Top of Entries shown

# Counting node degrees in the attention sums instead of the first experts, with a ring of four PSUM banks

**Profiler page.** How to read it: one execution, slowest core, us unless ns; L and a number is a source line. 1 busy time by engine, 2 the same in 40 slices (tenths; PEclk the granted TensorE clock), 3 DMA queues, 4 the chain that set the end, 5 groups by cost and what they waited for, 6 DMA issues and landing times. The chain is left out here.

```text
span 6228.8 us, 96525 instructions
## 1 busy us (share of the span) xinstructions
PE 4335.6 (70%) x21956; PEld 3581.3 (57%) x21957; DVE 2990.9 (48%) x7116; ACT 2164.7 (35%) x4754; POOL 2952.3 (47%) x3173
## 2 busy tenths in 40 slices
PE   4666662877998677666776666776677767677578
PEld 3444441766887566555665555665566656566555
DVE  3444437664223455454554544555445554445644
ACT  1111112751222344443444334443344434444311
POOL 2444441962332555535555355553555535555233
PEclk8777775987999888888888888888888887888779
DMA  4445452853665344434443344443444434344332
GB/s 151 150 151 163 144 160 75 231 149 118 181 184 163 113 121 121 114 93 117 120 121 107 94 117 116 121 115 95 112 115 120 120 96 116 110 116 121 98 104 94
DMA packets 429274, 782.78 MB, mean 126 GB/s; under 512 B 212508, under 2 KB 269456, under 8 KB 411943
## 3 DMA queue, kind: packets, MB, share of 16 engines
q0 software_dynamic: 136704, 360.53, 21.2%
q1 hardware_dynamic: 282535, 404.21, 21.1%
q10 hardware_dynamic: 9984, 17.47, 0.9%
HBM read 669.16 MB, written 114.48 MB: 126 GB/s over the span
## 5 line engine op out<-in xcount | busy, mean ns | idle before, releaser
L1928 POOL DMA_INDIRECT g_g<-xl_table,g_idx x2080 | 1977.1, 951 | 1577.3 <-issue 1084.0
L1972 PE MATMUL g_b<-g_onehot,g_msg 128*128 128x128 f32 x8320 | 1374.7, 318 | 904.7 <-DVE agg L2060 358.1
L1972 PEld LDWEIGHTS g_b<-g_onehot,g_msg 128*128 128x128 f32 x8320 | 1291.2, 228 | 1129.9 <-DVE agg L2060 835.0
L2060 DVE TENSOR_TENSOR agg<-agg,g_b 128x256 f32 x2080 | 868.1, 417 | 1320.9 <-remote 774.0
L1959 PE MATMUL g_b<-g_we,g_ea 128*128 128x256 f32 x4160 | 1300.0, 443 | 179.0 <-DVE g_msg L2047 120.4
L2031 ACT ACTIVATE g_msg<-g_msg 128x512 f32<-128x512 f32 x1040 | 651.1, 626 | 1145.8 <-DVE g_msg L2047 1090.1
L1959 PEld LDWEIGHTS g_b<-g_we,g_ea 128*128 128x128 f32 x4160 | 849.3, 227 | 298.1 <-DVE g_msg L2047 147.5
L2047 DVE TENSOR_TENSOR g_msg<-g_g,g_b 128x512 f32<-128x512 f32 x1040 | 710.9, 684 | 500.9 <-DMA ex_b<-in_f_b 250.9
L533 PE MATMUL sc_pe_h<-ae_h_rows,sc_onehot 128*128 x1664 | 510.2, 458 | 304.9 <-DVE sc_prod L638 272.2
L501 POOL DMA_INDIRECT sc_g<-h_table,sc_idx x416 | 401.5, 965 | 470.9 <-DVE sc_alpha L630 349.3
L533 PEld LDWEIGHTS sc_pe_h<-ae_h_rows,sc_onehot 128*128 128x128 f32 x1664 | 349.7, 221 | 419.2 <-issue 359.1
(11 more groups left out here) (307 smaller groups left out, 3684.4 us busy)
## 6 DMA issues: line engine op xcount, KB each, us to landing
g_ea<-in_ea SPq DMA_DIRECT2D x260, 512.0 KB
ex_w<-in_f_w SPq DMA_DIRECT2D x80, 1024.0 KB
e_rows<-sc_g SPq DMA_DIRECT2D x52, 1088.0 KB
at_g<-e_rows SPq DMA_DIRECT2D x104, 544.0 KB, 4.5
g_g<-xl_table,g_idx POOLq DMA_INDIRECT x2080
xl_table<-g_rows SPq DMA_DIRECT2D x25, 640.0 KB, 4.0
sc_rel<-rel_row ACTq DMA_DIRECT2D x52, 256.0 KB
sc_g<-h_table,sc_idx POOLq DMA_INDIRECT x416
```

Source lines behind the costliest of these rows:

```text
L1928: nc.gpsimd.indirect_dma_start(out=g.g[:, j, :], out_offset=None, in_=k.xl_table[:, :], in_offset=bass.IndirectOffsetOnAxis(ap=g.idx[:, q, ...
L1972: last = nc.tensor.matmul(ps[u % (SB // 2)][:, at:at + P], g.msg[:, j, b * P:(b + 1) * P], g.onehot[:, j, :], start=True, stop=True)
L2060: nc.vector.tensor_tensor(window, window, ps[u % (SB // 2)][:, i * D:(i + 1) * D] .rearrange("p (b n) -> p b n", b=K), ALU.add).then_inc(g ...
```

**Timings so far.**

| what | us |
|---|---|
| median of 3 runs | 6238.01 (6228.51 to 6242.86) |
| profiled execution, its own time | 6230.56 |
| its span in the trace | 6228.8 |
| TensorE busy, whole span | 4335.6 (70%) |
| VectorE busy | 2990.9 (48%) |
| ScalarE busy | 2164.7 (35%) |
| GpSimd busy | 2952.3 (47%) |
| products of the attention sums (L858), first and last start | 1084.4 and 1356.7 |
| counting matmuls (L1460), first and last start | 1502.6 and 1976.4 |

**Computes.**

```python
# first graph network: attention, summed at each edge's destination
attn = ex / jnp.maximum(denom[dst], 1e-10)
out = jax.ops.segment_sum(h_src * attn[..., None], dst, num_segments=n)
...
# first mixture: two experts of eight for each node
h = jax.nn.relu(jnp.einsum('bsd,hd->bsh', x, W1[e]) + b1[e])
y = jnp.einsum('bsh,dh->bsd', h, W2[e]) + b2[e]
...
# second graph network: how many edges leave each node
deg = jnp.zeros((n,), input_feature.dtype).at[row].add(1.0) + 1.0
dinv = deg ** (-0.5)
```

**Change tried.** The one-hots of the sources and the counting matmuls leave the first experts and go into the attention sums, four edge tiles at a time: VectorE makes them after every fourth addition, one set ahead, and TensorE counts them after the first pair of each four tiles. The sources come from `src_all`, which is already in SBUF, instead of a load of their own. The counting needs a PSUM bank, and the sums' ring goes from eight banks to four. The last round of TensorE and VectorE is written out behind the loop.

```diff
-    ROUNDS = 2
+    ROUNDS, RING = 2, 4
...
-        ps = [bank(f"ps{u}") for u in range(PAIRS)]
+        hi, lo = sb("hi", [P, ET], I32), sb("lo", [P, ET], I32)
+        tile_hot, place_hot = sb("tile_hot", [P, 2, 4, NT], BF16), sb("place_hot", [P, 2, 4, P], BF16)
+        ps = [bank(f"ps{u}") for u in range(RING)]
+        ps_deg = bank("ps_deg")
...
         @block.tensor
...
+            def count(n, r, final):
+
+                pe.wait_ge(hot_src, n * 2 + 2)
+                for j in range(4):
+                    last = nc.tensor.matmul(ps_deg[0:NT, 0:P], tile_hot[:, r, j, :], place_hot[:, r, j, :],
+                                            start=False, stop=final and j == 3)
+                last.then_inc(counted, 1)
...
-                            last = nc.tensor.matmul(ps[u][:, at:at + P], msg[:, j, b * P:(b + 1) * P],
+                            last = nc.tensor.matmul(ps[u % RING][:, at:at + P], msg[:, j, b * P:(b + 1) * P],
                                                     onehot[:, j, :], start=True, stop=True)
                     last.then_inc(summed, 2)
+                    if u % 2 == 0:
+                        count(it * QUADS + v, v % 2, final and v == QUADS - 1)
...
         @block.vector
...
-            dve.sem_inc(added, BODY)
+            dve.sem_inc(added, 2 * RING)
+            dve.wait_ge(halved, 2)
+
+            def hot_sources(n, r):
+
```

Bottom of Entries shown
Top of Entries shown

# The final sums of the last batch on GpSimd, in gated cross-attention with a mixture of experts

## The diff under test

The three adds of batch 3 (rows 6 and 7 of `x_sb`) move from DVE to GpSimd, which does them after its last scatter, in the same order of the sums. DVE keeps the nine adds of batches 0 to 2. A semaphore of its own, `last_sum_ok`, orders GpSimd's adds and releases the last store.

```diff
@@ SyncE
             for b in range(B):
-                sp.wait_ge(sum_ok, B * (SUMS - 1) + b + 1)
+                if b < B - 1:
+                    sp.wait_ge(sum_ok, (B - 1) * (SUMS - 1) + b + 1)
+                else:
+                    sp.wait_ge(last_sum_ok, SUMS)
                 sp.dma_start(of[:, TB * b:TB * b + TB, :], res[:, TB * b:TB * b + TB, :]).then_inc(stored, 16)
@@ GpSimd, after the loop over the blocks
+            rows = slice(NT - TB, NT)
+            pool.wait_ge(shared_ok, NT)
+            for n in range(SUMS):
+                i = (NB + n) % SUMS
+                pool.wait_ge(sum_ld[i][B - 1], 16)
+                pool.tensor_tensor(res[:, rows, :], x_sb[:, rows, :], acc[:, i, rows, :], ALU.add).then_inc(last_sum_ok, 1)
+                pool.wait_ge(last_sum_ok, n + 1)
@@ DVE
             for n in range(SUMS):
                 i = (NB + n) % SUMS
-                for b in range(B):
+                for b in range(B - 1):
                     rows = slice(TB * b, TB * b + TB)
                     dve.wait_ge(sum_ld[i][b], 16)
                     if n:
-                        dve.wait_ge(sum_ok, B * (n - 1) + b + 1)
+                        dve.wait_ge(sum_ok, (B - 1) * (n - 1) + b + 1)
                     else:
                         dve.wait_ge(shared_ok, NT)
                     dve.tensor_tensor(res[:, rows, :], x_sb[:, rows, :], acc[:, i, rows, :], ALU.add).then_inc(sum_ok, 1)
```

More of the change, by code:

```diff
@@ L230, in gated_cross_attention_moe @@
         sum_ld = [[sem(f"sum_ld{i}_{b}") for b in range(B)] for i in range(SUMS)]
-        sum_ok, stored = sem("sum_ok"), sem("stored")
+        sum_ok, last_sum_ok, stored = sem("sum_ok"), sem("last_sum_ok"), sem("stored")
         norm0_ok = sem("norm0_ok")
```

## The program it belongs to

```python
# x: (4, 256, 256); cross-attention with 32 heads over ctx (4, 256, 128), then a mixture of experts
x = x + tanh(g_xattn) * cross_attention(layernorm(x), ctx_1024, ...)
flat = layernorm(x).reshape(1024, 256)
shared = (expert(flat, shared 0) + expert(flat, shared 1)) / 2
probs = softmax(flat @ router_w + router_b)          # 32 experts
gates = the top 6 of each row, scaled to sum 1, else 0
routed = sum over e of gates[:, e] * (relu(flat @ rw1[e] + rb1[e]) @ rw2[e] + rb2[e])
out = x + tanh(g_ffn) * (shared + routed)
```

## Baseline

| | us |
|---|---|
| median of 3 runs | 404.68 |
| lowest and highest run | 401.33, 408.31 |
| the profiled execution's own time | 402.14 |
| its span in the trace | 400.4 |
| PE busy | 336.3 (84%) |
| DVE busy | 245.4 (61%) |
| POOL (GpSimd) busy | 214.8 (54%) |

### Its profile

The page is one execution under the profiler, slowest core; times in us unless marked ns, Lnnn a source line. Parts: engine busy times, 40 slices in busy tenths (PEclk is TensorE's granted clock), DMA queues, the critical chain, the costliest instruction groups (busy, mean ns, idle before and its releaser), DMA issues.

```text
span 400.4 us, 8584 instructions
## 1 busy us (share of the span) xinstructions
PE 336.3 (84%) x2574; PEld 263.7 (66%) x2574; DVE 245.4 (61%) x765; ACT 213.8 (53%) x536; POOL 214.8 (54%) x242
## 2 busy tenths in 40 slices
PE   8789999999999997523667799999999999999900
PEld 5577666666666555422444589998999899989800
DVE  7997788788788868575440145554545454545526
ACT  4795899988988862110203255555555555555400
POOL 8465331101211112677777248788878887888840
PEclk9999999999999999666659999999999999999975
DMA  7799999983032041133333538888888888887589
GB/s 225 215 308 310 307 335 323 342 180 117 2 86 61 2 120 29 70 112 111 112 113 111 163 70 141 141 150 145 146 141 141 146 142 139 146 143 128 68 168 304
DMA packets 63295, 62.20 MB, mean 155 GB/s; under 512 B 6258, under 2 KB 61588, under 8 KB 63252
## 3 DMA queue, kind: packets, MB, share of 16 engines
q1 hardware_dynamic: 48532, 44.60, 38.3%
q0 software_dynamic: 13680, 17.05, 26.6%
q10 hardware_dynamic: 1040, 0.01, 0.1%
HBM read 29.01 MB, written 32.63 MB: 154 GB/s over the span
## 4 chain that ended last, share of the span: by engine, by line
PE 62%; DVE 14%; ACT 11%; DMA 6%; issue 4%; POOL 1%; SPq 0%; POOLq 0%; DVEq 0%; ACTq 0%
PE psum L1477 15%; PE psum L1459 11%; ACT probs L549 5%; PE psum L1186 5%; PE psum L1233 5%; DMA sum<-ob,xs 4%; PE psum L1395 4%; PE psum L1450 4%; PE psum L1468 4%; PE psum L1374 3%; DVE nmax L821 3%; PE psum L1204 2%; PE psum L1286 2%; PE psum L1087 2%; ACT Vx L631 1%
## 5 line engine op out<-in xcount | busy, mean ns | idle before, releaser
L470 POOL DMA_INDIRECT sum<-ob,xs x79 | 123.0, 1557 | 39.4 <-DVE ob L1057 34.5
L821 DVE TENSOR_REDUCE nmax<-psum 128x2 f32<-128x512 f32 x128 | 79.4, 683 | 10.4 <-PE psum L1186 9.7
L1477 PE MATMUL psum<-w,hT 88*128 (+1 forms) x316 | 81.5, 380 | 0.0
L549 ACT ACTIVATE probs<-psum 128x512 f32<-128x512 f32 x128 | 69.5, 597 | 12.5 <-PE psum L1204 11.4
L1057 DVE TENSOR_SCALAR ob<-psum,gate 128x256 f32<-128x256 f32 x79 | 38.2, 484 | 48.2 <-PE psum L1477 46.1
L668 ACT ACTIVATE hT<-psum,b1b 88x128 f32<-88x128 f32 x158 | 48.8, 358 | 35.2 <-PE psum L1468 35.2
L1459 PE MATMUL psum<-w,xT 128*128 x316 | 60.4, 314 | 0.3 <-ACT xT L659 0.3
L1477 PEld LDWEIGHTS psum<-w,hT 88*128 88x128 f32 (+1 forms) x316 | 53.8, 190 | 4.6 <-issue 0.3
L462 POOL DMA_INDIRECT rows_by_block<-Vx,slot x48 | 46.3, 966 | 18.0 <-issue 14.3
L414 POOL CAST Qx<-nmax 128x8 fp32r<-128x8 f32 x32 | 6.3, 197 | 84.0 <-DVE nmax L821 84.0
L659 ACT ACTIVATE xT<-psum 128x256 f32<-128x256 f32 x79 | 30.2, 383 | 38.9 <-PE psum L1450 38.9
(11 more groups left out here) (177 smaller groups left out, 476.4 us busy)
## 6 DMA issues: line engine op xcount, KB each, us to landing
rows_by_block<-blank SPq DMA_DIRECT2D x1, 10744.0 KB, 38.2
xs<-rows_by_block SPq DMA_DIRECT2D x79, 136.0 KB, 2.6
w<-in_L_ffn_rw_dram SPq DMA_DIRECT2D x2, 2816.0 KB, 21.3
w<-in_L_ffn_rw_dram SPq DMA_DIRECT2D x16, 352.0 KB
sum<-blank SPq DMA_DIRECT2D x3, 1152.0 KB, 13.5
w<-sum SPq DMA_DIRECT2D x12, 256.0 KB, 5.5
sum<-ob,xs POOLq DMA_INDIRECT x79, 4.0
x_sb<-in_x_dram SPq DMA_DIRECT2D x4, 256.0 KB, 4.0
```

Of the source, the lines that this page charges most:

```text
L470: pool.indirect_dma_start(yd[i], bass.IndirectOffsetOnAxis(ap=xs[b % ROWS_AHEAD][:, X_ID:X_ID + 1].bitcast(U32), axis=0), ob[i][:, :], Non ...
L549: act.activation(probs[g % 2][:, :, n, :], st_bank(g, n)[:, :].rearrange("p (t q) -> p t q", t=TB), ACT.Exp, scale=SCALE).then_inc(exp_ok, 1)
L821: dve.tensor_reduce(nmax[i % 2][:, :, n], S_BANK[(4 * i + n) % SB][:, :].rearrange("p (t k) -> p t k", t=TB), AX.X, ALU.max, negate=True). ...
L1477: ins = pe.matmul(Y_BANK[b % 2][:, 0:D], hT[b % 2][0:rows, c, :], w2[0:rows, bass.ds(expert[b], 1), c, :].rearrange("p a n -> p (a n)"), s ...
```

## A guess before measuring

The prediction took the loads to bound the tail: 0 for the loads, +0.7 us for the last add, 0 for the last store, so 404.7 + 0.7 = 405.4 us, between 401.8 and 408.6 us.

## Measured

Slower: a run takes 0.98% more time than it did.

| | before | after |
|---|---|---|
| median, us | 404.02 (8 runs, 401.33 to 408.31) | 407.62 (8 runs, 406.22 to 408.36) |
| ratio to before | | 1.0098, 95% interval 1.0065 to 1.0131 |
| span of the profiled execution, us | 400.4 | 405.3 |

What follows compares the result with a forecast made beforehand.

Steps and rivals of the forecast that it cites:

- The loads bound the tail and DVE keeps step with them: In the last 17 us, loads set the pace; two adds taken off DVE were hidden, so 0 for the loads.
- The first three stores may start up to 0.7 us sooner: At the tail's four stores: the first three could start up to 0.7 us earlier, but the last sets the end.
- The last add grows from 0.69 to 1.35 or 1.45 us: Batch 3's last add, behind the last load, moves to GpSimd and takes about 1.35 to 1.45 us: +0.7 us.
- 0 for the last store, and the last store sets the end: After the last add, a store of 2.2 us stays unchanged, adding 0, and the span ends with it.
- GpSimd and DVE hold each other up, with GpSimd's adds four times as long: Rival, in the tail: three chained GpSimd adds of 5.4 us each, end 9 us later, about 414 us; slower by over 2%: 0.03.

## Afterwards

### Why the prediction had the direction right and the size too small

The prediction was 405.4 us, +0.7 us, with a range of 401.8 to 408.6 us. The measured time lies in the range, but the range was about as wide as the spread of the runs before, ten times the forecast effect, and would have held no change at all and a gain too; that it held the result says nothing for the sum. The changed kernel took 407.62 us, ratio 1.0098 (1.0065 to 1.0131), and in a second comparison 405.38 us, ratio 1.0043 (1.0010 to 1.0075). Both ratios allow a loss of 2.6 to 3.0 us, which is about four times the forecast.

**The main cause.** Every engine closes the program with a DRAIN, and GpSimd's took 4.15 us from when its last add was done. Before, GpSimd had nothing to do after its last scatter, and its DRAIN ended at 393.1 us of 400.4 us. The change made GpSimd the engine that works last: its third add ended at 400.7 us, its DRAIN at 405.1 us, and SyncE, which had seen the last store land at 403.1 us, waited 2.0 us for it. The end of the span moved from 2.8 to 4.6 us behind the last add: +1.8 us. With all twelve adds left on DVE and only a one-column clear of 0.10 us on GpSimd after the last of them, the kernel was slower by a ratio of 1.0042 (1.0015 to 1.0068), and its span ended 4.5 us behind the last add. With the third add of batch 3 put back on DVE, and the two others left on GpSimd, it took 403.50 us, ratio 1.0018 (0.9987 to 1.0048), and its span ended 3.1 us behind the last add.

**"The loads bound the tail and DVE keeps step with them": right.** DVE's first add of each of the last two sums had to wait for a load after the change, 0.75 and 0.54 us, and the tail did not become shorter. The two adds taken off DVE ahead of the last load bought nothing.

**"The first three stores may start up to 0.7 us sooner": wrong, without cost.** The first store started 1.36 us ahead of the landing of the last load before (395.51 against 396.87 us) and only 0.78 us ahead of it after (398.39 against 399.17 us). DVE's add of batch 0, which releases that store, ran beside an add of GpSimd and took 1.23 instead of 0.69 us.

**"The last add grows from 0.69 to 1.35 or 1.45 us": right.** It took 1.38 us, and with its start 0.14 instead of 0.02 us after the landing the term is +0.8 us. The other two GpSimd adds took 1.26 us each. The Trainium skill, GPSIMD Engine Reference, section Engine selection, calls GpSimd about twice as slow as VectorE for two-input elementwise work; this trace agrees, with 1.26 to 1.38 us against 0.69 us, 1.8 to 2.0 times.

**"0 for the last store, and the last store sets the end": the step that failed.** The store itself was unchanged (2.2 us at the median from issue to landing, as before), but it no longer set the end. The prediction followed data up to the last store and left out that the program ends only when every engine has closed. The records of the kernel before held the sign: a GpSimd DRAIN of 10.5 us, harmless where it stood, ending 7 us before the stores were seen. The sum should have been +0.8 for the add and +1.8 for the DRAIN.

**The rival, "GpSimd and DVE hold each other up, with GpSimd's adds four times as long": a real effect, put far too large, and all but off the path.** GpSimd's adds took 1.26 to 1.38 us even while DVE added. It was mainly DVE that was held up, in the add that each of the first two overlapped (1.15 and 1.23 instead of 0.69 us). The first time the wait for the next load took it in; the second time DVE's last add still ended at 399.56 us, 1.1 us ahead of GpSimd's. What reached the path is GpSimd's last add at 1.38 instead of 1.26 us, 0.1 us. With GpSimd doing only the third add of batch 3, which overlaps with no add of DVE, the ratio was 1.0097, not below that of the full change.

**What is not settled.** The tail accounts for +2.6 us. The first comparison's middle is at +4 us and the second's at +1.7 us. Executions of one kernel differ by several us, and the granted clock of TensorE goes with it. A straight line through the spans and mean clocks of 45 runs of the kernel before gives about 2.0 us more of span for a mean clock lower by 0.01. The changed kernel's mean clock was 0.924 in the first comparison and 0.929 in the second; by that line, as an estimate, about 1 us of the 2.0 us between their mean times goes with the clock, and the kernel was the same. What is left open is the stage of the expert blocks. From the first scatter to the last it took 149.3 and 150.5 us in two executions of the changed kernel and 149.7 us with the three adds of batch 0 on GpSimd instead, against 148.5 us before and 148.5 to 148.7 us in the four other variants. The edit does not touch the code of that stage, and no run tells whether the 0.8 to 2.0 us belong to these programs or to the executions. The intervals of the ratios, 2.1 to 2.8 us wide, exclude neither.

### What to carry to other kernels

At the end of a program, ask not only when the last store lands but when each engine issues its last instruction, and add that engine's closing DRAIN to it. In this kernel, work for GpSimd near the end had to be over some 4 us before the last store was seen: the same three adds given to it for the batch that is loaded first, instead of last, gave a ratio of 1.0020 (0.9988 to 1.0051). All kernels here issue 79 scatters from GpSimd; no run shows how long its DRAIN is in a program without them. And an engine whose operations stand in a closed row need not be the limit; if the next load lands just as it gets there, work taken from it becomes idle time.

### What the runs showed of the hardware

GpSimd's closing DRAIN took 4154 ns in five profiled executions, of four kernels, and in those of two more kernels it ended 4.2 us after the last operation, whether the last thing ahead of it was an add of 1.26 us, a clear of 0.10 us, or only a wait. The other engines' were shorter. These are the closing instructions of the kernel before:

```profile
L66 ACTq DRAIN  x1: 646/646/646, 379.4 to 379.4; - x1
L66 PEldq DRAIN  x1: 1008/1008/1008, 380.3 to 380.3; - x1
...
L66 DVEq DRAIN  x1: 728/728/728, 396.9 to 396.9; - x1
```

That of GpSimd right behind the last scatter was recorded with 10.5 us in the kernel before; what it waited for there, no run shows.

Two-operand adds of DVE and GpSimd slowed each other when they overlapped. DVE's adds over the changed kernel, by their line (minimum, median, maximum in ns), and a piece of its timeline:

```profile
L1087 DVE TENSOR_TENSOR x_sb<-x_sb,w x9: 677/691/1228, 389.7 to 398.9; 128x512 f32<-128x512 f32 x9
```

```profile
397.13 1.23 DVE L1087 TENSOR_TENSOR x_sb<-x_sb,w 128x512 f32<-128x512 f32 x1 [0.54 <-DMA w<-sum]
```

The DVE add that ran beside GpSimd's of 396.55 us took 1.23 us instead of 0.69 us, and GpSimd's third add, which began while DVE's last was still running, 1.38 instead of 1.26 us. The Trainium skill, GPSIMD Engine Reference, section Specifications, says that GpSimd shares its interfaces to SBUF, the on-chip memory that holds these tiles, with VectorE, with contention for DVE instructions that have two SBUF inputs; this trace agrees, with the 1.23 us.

Bottom of Entries shown

◆ Directions for this task ◆
Find and copy every line in the entries above where the string "lines" occurs.

◆ Answer to this exercise ◆
Source lines behind the costliest of these rows:
Of the source, the lines that this page charges most:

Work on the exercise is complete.